4) Compare against expectations¶
Ground the investigation in what should have happened:
paper_context(citekey="<relevant citation>")
- What values does the literature report for this metric?
- What method parameters are standard?
- What failure modes are documented?
Check prior result notes for this milestone:
rag_query(query="<milestone_id> result")
- What did previous runs produce?
- Were there documented quality criteria from a grounding brief?
codio_discover(query="<analysis type>")
- Are there known conventions or validation patterns in the codebase?
5) Narrow the cause¶
Based on evidence gathered, form hypotheses and test each:
A) Parameter issue - Check config values against literature recommendations - Compare parameters between working and failing subjects - If likely: recommend entering an iterate loop with adjusted parameters
B) Code bug - Trace the error to a specific script or function - Check recent changes (git log) to the relevant code - Identify the file and line where the bug manifests
C) Data issue - Identify which subjects or files are affected - Check input data quality (missing channels, corrupt files, truncated recordings) - Determine if the issue is upstream (preprocessing) or local
D) Environment issue - Check if the pipeline ran in the correct conda environment - Verify dependencies and library versions - Check disk space, memory limits, or timeout issues
E) Ambiguous - If multiple hypotheses remain, present each with supporting evidence - Rank by likelihood - Suggest targeted tests to discriminate between them
6) Record and report¶
Create an observation note for each significant finding:
note_create(note_type="idea")
Use this frontmatter pattern:
---
title: "Investigation: <brief description>"
tags: [observation, investigate, <flow_name>]
series: <flow_name>
---
Note body should contain: - Issue: what was reported/detected - Checked: what was inspected (with specific paths/outputs) - Found: what the evidence shows - Cause: identified cause or remaining hypotheses - Next step: proposed action (fix, iterate, escalate)
7) Summarize to user¶
Present findings: - What was investigated and what was found - Root cause (if identified) with evidence - Proposed action: - Parameter issue → recommend iterate loop with specific adjustments - Code bug → identify the file, line, and fix - Data issue → identify affected subjects/files and remediation - Ambiguous → present alternatives with evidence, ask human to choose
8) Failure escalation¶
If after 3 investigation cycles the cause is not narrowing, escalate to the user with:
- Checked: what was inspected (exhaustive list)
- Ruled out: what hypotheses were eliminated and why
- Remaining: what hypotheses are still plausible
- Recommended next steps: what targeted tests or information would help discriminate
Do not continue investigating indefinitely.

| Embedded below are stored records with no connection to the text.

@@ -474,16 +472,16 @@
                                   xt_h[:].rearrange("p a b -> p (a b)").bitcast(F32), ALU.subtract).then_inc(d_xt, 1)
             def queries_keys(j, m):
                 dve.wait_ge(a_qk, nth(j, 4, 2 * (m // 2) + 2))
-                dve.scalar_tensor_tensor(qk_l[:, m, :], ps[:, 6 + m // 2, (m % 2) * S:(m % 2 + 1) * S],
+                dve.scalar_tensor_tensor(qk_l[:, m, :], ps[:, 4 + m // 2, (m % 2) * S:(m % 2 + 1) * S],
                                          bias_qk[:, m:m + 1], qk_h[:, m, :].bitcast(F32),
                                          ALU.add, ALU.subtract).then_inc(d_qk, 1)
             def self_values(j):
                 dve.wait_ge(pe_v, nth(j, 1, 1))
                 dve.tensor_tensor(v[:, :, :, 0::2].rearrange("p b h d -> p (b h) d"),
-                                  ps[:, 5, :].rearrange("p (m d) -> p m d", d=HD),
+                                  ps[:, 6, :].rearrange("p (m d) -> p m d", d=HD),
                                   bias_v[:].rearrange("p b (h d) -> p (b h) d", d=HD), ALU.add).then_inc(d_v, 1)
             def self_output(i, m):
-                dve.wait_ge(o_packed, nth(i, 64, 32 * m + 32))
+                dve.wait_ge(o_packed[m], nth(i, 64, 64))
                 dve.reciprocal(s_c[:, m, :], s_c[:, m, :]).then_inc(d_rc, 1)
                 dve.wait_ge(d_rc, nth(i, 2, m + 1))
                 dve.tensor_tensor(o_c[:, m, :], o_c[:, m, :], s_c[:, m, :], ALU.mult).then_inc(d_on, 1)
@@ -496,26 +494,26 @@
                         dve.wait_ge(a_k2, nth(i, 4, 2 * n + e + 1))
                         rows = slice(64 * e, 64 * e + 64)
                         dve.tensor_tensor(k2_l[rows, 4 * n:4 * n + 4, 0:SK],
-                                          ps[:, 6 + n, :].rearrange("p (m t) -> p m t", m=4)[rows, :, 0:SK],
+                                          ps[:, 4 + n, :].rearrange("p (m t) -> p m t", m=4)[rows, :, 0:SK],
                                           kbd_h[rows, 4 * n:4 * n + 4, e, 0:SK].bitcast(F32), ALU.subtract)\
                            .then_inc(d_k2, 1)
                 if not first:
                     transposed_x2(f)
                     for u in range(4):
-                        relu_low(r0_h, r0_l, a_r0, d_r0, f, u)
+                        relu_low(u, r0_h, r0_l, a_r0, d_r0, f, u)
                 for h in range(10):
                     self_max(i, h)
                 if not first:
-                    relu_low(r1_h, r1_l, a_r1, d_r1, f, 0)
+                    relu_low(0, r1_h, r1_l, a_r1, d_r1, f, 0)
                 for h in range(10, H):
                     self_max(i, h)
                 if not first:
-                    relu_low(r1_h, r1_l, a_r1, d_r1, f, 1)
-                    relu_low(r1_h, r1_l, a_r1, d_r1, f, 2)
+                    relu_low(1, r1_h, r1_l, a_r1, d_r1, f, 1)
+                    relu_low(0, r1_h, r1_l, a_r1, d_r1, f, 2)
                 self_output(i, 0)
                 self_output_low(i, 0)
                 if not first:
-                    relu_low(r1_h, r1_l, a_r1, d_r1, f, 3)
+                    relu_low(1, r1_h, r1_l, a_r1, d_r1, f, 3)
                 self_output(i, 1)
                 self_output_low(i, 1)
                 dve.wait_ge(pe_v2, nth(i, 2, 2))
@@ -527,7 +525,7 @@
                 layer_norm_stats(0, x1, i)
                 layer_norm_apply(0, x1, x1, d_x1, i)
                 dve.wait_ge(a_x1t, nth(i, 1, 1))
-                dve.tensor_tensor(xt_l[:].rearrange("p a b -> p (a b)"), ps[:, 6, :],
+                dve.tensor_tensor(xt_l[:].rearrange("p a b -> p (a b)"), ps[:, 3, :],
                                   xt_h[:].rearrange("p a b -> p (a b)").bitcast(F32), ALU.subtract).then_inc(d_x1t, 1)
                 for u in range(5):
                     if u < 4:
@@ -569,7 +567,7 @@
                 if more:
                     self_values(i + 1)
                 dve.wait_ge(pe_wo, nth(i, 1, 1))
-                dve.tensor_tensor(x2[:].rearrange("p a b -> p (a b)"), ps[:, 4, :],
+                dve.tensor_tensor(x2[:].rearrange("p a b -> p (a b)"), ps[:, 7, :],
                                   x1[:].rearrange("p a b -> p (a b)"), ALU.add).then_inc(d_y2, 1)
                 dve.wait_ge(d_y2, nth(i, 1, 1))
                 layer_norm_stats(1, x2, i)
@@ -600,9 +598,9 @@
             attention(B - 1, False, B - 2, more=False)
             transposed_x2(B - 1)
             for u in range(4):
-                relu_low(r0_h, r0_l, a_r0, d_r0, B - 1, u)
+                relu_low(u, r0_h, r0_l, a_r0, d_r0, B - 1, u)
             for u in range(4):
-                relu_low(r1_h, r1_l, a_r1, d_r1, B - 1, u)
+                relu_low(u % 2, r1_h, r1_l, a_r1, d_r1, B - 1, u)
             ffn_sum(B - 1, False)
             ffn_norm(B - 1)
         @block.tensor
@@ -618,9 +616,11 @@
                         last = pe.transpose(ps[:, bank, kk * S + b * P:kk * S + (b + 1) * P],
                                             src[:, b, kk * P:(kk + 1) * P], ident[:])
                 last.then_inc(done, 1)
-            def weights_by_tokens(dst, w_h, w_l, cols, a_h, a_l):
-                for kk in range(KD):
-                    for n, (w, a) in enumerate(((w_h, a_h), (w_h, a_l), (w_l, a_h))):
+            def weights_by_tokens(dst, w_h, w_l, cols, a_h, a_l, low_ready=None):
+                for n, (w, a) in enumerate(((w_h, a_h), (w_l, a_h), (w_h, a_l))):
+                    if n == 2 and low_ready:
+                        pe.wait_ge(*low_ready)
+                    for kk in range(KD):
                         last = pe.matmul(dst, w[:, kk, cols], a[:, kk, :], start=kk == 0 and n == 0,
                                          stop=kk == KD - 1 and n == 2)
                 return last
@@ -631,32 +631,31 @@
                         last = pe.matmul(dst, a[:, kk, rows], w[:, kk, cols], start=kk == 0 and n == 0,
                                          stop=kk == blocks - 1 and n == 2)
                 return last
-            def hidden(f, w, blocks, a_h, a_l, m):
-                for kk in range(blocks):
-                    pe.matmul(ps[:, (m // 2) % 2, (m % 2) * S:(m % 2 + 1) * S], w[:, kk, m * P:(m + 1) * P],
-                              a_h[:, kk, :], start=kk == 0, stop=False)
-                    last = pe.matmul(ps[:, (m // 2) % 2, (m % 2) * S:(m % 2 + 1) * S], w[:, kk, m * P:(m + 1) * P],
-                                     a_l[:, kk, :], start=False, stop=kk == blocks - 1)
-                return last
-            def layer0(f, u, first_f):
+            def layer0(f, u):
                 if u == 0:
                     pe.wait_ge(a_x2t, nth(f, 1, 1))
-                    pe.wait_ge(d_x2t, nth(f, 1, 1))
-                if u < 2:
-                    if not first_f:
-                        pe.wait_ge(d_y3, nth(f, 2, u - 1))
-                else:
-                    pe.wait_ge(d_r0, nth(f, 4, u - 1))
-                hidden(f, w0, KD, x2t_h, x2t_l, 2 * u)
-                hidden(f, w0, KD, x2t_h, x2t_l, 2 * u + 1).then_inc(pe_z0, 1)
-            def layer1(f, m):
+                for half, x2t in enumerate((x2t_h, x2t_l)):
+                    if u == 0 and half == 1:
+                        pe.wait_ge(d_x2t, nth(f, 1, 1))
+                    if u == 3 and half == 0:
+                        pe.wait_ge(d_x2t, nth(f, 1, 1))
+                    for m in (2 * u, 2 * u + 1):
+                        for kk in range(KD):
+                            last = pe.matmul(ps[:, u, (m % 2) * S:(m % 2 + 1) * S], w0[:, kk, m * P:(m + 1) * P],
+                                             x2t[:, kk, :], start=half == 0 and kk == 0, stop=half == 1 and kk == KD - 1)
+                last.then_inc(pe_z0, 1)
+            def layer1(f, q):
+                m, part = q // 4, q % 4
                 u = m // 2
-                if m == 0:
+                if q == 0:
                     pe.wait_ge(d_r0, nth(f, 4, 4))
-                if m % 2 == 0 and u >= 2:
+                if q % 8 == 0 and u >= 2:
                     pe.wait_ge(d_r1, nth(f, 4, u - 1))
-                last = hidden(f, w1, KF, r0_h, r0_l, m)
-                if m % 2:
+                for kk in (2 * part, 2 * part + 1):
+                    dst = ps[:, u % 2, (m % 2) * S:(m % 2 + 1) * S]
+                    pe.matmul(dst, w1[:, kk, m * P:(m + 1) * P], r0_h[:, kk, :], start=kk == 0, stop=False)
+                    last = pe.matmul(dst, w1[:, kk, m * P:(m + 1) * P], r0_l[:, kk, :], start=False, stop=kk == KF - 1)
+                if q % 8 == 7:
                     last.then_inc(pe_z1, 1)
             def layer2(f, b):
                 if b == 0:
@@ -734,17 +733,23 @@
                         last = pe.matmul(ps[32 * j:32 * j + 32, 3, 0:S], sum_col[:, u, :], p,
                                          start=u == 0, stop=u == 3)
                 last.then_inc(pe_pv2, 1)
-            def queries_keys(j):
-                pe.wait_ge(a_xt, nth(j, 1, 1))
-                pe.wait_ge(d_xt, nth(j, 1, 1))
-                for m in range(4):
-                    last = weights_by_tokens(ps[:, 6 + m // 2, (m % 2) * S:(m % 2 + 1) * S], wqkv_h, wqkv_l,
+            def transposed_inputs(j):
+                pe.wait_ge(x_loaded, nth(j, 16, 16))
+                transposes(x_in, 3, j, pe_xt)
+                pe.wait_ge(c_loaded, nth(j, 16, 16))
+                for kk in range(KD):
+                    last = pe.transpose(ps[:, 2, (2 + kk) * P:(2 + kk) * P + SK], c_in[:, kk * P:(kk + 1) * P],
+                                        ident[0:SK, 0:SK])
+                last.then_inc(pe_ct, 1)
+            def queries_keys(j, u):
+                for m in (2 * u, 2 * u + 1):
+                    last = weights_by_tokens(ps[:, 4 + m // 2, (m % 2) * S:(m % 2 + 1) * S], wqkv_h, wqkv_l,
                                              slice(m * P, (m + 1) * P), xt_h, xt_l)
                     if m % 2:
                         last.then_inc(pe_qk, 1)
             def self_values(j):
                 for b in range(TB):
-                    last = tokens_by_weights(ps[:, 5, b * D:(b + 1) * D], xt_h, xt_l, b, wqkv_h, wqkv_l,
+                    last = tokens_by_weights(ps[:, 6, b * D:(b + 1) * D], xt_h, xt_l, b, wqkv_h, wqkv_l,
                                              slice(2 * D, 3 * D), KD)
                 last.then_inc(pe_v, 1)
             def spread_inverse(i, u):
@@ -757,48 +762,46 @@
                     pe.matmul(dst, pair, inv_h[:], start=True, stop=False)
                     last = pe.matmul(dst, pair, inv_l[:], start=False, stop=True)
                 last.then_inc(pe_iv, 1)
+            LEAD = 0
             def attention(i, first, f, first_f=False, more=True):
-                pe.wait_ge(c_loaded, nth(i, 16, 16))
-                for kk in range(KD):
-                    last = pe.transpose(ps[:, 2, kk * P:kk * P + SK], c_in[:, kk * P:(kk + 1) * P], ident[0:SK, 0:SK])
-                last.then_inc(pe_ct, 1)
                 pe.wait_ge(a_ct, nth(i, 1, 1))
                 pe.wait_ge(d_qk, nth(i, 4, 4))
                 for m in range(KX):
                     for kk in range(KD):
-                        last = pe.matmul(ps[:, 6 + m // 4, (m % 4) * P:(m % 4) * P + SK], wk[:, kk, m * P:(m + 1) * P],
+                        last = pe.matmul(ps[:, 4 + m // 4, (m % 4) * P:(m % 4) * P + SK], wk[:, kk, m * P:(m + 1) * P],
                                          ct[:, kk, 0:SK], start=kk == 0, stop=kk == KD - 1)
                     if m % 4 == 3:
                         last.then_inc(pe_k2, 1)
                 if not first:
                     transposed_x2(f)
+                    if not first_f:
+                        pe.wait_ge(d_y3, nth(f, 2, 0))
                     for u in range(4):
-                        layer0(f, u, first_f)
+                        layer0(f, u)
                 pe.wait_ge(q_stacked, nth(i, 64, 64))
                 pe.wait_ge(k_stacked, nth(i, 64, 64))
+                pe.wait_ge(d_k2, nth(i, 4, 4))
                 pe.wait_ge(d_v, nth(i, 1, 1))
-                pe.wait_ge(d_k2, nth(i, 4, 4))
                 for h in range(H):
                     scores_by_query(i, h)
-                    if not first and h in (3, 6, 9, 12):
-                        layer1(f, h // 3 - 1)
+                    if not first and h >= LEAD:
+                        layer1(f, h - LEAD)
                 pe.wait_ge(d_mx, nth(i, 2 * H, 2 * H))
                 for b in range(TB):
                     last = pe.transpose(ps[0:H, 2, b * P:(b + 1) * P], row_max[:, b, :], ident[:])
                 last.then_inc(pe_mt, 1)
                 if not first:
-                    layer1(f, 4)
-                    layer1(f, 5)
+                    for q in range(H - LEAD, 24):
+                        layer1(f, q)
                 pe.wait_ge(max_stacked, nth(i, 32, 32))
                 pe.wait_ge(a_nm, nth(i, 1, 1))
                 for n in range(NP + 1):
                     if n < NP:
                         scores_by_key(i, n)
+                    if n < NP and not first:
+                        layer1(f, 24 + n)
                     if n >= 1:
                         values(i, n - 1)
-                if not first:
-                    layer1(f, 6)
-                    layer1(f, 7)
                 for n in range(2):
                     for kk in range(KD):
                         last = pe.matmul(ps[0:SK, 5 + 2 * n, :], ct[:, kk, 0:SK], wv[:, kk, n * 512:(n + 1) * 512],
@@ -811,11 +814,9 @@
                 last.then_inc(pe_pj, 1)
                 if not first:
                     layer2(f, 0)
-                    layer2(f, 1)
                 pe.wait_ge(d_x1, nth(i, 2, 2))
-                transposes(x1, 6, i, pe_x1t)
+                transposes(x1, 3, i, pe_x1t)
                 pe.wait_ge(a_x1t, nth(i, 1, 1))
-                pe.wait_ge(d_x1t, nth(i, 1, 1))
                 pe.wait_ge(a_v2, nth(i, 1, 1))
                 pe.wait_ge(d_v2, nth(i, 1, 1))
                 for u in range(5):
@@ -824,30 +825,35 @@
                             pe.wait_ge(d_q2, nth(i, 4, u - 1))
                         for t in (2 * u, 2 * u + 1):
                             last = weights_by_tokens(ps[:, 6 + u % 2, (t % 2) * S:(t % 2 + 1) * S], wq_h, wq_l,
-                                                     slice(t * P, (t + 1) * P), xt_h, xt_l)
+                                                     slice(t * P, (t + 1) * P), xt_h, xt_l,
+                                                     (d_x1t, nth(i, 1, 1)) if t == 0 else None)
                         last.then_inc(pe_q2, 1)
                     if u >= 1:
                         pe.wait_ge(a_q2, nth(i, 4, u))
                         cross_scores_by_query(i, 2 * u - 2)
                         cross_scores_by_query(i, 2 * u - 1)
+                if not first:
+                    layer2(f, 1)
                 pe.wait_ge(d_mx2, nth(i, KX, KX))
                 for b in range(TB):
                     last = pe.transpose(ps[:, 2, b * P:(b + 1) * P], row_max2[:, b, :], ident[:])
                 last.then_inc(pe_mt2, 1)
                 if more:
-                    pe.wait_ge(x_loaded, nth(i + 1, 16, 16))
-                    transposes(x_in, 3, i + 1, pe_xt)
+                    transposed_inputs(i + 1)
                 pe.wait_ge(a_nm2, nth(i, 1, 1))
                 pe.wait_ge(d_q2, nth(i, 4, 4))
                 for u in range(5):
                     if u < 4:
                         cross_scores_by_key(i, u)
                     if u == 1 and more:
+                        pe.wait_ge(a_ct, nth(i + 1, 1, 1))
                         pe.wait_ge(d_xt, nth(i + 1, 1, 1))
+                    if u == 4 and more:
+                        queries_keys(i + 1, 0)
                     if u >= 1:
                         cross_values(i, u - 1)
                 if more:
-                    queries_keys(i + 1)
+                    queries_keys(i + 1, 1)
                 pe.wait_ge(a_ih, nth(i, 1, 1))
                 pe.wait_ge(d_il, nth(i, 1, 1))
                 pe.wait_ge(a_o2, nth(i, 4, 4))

Three cycles of diminishing returns means human expertise is needed.
Hard rules¶
- Always check pipeline health (
pipeio_flow_status,pipeio_run_status,pipeio_log_parse) before inspecting data. Many issues are infrastructure failures, not data problems. - Never guess at the cause without inspecting actual outputs. "It might be X" is not a finding — "Output file Y shows Z, which indicates X" is.
- Always compare against a reference (literature values, prior results, working subjects). Investigation without a baseline is speculation.
- Create observation notes for significant findings, even if the investigation is incomplete. Future investigations benefit from the trail.
- Do not modify code or parameters during investigation — that is the iterate loop's job. Investigate diagnoses; iterate fixes.
- If the issue involves multiple flows, investigate each independently before looking for cross-flow causes.
- Escalate when stuck — 3 cycles without convergence means human input is needed. Present evidence, not apologies.